Copy word for word, please, the lines of the entries below running from the one containing "a new view." to the one containing "3. First transpose.", both ends included.
[Start of section]
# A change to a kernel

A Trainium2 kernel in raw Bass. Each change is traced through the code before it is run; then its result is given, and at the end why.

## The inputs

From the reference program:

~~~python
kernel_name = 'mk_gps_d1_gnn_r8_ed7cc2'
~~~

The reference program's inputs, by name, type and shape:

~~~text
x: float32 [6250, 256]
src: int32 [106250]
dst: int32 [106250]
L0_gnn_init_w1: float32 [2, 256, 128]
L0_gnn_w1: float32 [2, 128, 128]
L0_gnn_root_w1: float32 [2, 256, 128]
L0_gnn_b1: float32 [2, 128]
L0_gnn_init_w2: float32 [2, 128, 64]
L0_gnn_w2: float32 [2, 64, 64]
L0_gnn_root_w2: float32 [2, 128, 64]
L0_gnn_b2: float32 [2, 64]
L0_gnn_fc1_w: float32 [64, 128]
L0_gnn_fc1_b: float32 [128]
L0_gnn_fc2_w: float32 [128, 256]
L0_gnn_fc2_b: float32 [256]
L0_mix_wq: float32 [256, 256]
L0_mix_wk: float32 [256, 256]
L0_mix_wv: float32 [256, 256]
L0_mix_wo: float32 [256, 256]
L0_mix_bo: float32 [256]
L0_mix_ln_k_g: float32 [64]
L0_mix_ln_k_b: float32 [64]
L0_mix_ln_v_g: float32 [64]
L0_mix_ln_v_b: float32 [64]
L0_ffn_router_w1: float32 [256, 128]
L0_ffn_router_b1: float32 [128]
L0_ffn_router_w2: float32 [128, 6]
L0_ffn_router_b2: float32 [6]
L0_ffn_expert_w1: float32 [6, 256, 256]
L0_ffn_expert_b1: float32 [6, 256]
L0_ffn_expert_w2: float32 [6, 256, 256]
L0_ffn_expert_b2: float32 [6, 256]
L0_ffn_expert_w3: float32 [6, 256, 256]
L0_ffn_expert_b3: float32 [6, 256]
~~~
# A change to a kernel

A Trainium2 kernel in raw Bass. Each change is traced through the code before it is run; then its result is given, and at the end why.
[End of section]
[Start of section]
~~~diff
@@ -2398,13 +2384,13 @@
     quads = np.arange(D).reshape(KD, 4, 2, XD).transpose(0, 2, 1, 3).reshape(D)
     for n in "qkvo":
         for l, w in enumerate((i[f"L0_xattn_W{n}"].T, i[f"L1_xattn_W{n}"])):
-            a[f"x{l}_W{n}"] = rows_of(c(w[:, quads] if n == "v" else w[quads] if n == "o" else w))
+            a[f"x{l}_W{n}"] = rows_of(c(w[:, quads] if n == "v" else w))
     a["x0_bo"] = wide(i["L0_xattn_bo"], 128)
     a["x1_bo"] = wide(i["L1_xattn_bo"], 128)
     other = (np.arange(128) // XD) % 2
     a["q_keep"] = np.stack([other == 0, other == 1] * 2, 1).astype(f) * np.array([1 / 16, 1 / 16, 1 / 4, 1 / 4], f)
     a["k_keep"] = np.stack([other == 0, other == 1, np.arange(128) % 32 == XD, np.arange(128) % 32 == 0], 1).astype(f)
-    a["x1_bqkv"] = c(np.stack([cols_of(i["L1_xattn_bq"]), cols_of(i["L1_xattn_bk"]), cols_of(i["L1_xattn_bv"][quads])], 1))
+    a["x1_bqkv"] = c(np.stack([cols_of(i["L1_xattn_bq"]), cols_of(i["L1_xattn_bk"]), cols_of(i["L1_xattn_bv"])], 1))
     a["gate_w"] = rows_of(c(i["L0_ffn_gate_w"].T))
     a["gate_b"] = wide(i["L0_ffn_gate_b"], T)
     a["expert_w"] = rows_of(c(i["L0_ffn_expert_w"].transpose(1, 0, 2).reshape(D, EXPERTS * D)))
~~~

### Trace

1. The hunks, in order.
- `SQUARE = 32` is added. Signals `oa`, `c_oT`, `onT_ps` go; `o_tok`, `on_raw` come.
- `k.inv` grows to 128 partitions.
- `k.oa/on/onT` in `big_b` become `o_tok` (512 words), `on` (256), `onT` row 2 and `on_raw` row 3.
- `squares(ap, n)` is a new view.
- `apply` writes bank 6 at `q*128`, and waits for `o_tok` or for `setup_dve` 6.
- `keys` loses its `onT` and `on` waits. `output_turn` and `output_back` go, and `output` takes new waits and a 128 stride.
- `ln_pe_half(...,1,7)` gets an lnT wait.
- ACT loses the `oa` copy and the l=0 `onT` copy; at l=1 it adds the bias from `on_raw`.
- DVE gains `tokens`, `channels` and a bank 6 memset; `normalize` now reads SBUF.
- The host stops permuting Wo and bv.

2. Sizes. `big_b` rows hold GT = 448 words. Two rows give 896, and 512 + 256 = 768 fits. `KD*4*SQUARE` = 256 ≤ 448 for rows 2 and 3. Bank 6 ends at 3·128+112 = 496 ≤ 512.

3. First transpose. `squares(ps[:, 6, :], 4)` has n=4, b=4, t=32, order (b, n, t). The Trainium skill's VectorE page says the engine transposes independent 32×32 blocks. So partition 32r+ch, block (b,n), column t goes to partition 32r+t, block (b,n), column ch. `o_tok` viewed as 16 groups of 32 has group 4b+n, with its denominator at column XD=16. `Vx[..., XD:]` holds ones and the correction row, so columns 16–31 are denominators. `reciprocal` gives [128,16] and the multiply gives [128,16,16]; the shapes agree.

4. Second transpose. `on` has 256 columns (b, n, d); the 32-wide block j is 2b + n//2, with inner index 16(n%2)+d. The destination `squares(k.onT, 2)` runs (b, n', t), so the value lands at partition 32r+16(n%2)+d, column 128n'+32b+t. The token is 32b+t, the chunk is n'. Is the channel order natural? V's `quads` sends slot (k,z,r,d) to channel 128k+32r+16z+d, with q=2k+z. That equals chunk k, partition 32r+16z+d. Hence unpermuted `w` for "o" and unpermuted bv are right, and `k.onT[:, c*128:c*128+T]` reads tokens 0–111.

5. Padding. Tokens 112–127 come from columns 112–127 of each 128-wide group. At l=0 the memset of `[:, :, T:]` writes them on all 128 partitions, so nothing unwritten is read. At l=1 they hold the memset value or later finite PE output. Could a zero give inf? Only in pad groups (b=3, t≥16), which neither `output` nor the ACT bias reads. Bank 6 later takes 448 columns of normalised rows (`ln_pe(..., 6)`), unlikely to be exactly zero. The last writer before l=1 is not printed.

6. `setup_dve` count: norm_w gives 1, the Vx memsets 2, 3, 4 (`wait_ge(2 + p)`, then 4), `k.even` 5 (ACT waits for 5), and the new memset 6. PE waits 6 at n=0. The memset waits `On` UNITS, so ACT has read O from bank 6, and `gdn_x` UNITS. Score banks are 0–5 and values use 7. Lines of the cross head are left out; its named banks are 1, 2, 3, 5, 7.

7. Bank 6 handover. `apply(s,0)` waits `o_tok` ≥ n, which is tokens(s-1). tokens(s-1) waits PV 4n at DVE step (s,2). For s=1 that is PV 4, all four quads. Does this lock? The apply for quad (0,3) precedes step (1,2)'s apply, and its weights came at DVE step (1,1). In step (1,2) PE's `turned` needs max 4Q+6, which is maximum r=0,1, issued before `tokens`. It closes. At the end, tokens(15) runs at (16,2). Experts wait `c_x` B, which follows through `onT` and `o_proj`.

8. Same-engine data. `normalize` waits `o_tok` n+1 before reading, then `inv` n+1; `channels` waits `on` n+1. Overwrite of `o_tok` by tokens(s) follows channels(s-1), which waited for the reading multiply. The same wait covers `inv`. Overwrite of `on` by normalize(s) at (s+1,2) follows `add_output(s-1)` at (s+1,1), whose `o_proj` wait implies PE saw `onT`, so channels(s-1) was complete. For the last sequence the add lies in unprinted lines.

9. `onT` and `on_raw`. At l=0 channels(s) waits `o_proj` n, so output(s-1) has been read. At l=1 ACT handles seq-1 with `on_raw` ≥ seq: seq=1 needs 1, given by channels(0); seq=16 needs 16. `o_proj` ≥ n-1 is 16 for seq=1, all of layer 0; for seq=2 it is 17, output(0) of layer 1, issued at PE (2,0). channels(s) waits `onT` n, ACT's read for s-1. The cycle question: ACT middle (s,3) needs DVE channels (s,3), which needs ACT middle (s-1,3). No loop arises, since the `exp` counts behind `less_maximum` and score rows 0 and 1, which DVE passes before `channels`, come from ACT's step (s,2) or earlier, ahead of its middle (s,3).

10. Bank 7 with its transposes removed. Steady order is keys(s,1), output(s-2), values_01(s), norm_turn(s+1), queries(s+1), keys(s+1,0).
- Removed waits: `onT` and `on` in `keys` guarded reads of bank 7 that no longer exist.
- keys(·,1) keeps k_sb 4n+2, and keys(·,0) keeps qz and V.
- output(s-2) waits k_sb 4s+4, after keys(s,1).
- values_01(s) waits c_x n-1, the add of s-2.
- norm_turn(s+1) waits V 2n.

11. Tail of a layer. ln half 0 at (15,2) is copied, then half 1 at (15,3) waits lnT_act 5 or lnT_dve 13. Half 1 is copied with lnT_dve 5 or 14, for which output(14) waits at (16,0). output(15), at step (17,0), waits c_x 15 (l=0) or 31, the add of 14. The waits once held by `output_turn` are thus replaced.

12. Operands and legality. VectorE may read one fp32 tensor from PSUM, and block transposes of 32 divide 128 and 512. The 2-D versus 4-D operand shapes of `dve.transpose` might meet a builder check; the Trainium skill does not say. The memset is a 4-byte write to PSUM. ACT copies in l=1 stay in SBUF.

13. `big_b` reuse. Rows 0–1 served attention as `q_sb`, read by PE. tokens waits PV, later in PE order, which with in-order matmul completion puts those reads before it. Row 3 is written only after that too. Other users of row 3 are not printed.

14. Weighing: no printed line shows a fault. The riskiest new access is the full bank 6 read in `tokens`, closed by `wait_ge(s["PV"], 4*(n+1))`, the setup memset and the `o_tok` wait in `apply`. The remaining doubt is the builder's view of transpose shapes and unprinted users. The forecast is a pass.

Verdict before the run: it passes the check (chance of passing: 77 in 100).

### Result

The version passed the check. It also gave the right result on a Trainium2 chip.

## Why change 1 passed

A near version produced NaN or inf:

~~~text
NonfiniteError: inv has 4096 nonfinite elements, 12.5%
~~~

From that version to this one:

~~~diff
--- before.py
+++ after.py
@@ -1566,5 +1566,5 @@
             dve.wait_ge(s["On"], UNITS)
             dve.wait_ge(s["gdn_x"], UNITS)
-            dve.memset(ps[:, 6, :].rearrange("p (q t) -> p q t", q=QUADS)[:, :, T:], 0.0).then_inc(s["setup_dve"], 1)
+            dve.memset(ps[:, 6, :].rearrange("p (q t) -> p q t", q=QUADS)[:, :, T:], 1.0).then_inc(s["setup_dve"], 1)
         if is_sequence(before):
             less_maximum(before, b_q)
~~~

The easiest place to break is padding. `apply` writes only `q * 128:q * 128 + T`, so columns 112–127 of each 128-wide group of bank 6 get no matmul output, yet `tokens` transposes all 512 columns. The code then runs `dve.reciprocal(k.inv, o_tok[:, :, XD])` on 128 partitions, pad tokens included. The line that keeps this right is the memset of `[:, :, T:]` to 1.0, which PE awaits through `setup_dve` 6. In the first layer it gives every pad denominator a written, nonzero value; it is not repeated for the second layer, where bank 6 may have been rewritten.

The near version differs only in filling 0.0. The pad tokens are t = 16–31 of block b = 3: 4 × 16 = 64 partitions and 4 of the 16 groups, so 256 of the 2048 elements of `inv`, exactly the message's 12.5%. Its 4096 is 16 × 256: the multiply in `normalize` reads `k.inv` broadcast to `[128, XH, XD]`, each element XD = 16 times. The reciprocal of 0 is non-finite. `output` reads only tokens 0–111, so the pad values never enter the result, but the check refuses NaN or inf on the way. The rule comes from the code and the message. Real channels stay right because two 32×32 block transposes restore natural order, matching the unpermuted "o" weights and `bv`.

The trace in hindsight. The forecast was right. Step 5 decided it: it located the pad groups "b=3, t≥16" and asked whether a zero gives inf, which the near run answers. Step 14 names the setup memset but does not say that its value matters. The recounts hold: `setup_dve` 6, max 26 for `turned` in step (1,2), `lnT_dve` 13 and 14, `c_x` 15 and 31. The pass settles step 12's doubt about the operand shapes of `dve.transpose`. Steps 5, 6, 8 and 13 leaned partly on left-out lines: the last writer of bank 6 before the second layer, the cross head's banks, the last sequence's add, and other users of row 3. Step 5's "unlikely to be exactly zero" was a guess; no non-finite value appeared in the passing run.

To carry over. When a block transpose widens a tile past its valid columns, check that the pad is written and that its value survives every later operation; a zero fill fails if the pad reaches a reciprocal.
[End of section]
— Result of the task —
- `squares(ap, n)` is a new view.
- `apply` writes bank 6 at `q*128`, and waits for `o_tok` or for `setup_dve` 6.
- `keys` loses its `onT` and `on` waits. `output_turn` and `output_back` go, and `output` takes new waits and a 128 stride.
- `ln_pe_half(...,1,7)` gets an lnT wait.
- ACT loses the `oa` copy and the l=0 `onT` copy; at l=1 it adds the bias from `on_raw`.
- DVE gains `tokens`, `channels` and a bank 6 memset; `normalize` now reads SBUF.
- The host stops permuting Wo and bv.

2. Sizes. `big_b` rows hold GT = 448 words. Two rows give 896, and 512 + 256 = 768 fits. `KD*4*SQUARE` = 256 ≤ 448 for rows 2 and 3. Bank 6 ends at 3·128+112 = 496 ≤ 512.

3. First transpose. `squares(ps[:, 6, :], 4)` has n=4, b=4, t=32, order (b, n, t). The Trainium skill's VectorE page says the engine transposes independent 32×32 blocks. So partition 32r+ch, block (b,n), column t goes to partition 32r+t, block (b,n), column ch. `o_tok` viewed as 16 groups of 32 has group 4b+n, with its denominator at column XD=16. `Vx[..., XD:]` holds ones and the correction row, so columns 16–31 are denominators. `reciprocal` gives [128,16] and the multiply gives [128,16,16]; the shapes agree.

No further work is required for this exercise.